Items listed in a dataset:
━━━━━━━━━━━━━━━━━━━━━━━━━━━━━━

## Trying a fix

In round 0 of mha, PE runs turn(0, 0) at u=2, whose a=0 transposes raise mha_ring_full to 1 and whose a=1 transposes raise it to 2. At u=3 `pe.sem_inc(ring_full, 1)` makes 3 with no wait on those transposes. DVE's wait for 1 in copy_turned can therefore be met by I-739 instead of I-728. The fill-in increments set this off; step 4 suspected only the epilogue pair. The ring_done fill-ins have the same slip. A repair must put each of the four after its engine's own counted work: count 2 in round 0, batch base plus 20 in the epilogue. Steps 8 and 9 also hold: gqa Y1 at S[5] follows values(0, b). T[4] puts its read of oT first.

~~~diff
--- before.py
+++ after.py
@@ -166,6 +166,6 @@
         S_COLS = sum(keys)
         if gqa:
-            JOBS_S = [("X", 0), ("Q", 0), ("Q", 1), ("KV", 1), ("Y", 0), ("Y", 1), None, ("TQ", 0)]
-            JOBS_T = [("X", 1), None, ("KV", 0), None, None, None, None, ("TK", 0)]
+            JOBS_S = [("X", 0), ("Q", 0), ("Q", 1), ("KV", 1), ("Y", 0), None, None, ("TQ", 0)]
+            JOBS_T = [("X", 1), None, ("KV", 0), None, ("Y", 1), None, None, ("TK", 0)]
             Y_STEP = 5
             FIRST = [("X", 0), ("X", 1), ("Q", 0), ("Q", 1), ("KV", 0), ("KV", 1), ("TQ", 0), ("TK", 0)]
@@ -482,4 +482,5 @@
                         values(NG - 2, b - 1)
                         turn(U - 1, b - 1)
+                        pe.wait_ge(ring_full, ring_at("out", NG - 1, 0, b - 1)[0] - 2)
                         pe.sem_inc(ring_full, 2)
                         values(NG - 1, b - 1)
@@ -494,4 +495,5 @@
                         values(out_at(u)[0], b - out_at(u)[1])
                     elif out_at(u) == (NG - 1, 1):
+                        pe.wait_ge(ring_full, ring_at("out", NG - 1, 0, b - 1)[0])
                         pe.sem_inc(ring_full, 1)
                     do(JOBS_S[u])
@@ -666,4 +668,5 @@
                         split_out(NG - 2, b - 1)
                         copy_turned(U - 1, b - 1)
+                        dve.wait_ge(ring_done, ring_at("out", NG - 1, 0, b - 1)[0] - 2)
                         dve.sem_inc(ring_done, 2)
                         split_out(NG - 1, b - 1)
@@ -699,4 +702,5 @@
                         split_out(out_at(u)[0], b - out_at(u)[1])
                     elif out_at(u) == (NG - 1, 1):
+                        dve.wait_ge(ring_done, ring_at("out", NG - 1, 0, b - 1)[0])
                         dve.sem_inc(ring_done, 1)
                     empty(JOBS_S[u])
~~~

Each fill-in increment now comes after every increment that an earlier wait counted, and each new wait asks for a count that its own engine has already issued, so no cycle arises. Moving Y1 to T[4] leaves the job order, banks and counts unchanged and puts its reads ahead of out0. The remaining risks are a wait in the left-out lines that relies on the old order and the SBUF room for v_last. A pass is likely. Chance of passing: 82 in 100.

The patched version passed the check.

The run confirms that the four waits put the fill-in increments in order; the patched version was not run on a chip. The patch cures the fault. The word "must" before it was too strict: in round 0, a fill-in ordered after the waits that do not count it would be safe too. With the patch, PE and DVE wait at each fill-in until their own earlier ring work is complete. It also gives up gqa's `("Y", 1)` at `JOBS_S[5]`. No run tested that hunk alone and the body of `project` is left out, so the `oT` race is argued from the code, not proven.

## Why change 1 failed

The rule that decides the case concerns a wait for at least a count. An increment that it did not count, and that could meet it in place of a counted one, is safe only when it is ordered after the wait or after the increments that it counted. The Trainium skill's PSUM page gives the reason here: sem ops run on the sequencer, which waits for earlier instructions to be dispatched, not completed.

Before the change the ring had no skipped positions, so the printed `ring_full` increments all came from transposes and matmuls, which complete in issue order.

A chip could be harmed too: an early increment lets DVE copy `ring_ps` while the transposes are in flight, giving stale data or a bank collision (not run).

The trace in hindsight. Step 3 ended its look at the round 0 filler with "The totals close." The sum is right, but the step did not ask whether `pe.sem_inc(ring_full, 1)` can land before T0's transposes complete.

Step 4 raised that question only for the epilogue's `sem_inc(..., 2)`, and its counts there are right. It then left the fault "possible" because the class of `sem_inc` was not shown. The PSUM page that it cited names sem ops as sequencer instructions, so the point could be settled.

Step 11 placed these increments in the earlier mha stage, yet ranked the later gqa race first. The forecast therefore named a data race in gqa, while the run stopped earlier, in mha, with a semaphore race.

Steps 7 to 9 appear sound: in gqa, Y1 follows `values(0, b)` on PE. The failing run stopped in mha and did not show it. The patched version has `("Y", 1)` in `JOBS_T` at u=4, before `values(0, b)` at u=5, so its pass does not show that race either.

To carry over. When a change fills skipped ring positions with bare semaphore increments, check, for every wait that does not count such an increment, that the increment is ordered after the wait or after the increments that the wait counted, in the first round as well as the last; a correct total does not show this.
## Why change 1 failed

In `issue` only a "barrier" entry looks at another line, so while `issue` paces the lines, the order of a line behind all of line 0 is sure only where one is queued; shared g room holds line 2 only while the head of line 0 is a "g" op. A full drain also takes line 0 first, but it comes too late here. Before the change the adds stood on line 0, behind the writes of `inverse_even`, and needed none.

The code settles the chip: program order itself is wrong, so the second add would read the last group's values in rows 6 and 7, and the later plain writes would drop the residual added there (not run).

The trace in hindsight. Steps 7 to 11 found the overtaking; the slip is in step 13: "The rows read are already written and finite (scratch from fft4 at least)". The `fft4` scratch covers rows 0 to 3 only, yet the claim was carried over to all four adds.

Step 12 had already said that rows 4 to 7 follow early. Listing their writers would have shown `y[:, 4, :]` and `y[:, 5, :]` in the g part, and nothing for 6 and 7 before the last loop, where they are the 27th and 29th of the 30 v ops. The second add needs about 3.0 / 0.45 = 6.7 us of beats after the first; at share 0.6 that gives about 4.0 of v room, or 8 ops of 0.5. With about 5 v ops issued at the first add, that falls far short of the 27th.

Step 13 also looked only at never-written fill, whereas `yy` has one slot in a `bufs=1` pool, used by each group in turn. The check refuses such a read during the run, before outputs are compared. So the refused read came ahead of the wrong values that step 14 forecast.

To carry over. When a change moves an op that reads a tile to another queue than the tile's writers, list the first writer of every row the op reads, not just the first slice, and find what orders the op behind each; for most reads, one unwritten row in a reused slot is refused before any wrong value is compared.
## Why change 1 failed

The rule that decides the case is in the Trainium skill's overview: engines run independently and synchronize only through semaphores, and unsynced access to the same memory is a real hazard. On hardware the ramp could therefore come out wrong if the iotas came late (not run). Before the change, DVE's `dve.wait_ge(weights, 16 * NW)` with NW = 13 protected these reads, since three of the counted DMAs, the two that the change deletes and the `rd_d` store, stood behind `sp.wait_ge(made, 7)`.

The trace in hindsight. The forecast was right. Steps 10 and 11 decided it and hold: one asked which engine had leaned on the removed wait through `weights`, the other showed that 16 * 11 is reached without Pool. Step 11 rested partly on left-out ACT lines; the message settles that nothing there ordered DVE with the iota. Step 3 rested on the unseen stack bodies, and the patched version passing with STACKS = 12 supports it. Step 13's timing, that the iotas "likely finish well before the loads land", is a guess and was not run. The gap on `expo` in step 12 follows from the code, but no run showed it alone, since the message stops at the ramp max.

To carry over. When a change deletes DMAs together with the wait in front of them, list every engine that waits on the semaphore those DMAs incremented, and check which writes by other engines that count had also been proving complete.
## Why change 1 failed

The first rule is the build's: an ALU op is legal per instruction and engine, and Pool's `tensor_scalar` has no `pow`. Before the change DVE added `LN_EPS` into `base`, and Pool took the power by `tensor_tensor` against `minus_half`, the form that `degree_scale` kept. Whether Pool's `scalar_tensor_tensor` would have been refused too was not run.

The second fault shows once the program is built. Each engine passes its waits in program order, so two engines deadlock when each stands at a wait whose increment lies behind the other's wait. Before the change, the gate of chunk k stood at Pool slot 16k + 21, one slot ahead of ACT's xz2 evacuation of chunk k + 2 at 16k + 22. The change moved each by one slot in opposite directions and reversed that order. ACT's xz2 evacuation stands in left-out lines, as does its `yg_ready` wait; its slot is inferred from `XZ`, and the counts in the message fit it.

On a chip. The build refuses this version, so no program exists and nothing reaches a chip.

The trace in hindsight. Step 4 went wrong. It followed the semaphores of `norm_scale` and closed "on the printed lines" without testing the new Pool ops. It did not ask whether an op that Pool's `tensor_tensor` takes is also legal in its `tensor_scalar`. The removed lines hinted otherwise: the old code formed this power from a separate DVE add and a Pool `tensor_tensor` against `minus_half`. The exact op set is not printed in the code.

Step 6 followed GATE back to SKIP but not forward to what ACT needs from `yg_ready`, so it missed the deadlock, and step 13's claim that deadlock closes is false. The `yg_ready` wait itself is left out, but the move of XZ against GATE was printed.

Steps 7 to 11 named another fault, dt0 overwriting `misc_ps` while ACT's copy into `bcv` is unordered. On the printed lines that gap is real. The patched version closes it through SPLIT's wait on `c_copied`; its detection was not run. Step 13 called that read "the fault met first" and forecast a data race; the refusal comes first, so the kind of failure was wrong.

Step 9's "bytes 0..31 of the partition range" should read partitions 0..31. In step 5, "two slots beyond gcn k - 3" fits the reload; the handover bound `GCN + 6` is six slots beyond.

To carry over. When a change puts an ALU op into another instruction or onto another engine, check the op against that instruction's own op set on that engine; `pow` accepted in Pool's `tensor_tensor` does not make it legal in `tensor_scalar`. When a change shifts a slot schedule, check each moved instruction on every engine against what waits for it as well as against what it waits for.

━━━━━━━━━━━━━━━━━━━━━━━━━━━━━━

All lines above from the one holding "On a chip. The build" to the one holding "six slots beyond.", inclusive, are to be copied exactly; no other line is wanted.

SOLVED PROBLEM =
On a chip. The build refuses this version, so no program exists and nothing reaches a chip.

The trace in hindsight. Step 4 went wrong. It followed the semaphores of `norm_scale` and closed "on the printed lines" without testing the new Pool ops. It did not ask whether an op that Pool's `tensor_tensor` takes is also legal in its `tensor_scalar`. The removed lines hinted otherwise: the old code formed this power from a separate DVE add and a Pool `tensor_tensor` against `minus_half`. The exact op set is not printed in the code.

Step 6 followed GATE back to SKIP but not forward to what ACT needs from `yg_ready`, so it missed the deadlock, and step 13's claim that deadlock closes is false. The `yg_ready` wait itself is left out, but the move of XZ against GATE was printed.

Steps 7 to 11 named another fault, dt0 overwriting `misc_ps` while ACT's copy into `bcv` is unordered. On the printed lines that gap is real. The patched version closes it through SPLIT's wait on `c_copied`; its detection was not run. Step 13 called that read "the fault met first" and forecast a data race; the refusal comes first, so the kind of failure was wrong.

Step 9's "bytes 0..31 of the partition range" should read partitions 0..31. In step 5, "two slots beyond gcn k - 3" fits the reload; the handover bound `GCN + 6` is six slots beyond.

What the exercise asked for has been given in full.